O Benfica empatou com o Vitória de Setúbal 1-1, na Luz, em jogo da 29.ª jornada da Liga de futebol monótono, que só espevitou na segunda parte com a entrada de alguns titulares.

 Com o título já assegurado, o Benfica encarou a partida com o Vitória de Setúbal, que também já garantiu a permanência, com espírito de "cumprir calendário", o que é compreensível, mas já os sadinos perderam uma boa oportunidade de mostrarem serviço.

 A opção de Jorge Jesus de poupar vários titulares, tendo em conta a final da Taça da Liga que se disputa na próxima quarta-feira, a juntar ao ritmo baixo que a equipa impôs à partida, redundaram numa primeira parte lenta, arrastada, chata, sem motivos de interesse.

 Por outro lado, o Vitória de Setúbal nunca foi capaz de contrariar esta tendência natural de uma equipa que já conquistou o título e que há quatro dias garantiu o apuramento para a final da Liga Europa, em circunstâncias muito difíceis.

 Jogadores jovens e promissores como João Mário, Ricardo Horta e Tiba, a actuar num relvado magnífico perante o campeão, com a imprensa presente em peso, não foram capazes de aproveitar esta oportunidade soberana para mostrarem o talento que se lhes imputa.

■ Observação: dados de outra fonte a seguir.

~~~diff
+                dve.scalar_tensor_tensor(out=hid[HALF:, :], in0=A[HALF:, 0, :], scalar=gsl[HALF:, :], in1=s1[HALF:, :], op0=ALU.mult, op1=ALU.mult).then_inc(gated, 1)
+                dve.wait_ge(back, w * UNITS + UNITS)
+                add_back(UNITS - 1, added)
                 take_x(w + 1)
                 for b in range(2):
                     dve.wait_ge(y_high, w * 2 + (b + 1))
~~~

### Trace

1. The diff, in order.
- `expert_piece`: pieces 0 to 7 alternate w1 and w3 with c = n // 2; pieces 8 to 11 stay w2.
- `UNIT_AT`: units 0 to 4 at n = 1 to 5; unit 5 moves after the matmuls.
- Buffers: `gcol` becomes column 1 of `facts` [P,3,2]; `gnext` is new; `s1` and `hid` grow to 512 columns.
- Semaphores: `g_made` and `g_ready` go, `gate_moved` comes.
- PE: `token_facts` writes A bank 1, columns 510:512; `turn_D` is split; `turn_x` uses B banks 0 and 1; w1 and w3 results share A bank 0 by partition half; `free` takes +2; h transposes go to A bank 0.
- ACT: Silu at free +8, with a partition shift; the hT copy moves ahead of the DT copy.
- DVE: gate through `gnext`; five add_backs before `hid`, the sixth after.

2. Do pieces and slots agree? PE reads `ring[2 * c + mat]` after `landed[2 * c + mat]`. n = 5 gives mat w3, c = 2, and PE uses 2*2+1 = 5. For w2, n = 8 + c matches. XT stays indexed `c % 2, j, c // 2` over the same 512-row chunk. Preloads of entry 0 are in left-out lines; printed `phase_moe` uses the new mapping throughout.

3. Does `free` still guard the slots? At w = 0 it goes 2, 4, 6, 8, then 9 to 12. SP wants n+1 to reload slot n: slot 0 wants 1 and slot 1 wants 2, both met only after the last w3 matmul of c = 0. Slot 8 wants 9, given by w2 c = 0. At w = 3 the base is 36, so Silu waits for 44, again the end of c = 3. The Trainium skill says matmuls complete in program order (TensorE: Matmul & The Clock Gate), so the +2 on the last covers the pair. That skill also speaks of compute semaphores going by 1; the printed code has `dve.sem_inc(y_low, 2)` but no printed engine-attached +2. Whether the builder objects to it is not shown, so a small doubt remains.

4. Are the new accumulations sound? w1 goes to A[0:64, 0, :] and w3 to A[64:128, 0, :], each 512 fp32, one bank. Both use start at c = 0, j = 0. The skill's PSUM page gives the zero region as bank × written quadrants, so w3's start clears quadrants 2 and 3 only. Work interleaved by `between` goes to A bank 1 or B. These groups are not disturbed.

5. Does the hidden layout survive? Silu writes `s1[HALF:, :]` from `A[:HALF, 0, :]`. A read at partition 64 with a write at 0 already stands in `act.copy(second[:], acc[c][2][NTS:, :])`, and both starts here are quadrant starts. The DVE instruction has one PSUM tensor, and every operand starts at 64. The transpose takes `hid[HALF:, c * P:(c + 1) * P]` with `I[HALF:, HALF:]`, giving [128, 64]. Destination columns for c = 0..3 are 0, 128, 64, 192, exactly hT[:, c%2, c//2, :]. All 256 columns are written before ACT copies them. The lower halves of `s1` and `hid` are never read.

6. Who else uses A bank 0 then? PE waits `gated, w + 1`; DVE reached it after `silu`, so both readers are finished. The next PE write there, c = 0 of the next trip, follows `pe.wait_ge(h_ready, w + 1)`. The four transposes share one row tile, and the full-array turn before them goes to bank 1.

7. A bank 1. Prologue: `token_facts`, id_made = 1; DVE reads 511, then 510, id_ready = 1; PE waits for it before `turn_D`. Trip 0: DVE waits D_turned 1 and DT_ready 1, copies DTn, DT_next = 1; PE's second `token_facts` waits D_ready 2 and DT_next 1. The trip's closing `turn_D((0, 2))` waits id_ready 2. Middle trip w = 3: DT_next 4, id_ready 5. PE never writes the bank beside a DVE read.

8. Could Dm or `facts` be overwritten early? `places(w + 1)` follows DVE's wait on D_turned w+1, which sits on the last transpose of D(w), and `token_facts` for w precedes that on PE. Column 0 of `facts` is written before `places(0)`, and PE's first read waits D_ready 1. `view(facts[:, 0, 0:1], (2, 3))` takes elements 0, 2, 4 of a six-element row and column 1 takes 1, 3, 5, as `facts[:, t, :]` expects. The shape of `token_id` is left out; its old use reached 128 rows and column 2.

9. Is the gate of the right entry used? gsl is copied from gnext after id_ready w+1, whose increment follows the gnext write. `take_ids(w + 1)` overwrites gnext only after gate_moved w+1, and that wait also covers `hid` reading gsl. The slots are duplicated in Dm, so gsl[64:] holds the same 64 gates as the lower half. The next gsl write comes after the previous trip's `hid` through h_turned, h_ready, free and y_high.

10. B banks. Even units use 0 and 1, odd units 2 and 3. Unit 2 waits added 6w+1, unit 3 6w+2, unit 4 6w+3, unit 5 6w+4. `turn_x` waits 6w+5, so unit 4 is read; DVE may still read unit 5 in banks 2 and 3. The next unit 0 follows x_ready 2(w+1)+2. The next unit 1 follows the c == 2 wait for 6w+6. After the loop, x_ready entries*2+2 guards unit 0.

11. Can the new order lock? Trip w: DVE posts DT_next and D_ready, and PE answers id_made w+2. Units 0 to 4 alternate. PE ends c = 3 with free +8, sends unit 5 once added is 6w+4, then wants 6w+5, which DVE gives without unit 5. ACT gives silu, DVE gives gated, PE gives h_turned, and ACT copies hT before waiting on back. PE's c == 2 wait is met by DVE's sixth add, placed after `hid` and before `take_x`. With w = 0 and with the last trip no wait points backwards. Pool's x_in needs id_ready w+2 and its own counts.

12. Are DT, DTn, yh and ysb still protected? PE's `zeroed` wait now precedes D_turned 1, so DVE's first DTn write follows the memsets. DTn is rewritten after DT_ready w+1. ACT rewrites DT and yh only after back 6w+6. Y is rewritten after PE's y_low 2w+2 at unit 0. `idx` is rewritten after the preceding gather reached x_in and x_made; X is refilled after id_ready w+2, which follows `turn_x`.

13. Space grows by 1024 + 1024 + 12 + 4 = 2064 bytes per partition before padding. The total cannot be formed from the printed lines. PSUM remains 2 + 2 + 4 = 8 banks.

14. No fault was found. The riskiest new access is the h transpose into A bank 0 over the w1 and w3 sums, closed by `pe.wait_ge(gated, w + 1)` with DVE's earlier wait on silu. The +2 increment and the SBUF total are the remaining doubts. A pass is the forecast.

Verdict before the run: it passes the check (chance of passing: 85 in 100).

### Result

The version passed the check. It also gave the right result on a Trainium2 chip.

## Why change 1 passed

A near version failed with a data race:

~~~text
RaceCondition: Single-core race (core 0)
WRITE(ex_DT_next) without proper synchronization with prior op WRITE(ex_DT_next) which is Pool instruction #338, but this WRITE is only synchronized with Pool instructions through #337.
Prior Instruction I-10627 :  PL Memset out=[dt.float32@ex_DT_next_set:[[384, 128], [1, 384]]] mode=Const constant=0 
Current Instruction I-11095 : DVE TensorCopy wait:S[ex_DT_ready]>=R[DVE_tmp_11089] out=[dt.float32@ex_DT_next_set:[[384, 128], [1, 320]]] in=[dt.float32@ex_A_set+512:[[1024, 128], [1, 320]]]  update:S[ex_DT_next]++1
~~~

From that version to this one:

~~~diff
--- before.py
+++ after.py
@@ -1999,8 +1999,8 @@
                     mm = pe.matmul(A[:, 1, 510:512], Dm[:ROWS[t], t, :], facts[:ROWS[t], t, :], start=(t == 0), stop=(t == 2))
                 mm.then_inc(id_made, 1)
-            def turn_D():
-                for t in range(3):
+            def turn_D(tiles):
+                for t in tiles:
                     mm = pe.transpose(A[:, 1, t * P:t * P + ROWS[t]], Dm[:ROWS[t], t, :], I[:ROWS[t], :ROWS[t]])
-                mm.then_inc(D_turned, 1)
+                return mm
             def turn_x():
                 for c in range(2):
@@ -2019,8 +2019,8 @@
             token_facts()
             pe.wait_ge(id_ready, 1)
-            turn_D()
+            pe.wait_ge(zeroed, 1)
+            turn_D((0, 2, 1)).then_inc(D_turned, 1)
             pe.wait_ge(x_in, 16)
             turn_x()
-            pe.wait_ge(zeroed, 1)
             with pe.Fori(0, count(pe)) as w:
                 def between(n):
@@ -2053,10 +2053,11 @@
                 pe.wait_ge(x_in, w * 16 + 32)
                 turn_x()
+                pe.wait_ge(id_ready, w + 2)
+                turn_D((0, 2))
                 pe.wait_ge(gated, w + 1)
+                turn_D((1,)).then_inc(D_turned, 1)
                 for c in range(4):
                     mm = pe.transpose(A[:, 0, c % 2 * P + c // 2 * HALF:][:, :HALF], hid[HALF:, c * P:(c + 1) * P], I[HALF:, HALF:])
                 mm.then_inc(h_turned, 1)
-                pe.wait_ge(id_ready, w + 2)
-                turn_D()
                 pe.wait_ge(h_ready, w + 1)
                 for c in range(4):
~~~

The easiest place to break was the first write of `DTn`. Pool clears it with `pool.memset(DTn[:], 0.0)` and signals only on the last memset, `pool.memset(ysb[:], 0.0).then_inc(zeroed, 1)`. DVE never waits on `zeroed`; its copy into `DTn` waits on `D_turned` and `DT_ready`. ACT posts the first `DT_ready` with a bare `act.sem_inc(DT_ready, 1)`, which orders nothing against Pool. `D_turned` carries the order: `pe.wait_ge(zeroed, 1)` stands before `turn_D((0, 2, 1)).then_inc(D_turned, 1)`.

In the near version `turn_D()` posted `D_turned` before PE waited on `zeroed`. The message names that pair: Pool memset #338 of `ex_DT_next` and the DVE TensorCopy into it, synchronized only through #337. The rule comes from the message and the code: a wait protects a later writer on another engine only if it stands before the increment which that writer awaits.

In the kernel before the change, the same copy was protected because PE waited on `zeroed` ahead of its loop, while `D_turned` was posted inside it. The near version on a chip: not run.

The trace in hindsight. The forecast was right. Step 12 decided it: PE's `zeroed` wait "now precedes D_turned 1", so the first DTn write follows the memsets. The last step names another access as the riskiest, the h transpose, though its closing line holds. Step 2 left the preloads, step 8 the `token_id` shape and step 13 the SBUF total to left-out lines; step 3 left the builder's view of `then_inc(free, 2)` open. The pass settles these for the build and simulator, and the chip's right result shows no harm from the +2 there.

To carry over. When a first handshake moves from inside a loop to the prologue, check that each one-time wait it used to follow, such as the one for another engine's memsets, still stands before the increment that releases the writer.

 O jogo decorreu tão devagarinho e num espírito tão "amigável" que o árbitro Duarte Gomes, tão habitualmente propenso a mostrar cartões, não exibiu um durante toda a primeira parte.

 O primeiro aconteceu aos 73 minutos, a Enzo Perez, já depois de Jorge Jesus ter lançado três titulares.

 Na primeira parte não houve nenhuma oportunidade de golo e o Benfica fez o seu primeiro remate à baliza de Kieszek aos 16 minutos, enquanto o Vitória de Setúbal mostrou uma total incapacidade para estender o jogo até à área "encarnada" e incomodar Paulo Lopes. Salvio era a excepção, o único jogador que foi capaz de dar uns esticões numa partida arrastada.

 Na segunda parte, começou a espevitar com a entrada de Lima, após o intervalo, para o lugar do amorfo Djuricic e só ganharia alguma emoção com as entradas posteriores de Enzo Perez (63) e de Gaitán (88), cuja postura no tempo que estiveram em campo devia servir de exemplo aos colegas que desperdiçaram uma boa oportunidade de se mostrarem ao treinador.

 O Benfica chegou ao golo aos 60 minutos, numa boa jogada entre os dois Andrés, o Almeida e o Gomes, com este último a finalizar na cara do guarda-redes sadino, mas foi a partir da entrada de Enzo Perez, primeiro, e depois Gaitán, que o jogo finalmente ganhou vida.

 Um detalhe significativo: Duarte Gomes mostrou quatro amarelos, dois para cada lado, o primeiro deles aos 73 minutos, a Enzo Perez, sendo que o segundo jogador "encarnado" a ver o cartão foi precisamente Gaitán, o que reflecte o espírito competitivo com que entraram no jogo em contraste com muitos dos seus companheiros.

 O jogo valeu pela meia hora final, na qual o Benfica criou várias oportunidades para vencer a partida, mesmo depois do Vitória de Setúbal ter empatado a partida numa grande penalidade "caída do céu", por Rafael Martins, após derrube de Maxi Pereira a Tiba.

 No entanto, o golo do triunfo acabou por não surgir, por manifesta precipitação na finalização, com destaque particular para Cardozo, que está numa fase tão crítica de confiança, que deixá-lo de fora se afigura a melhor forma de o proteger ou de não expor as suas actuais debilidades.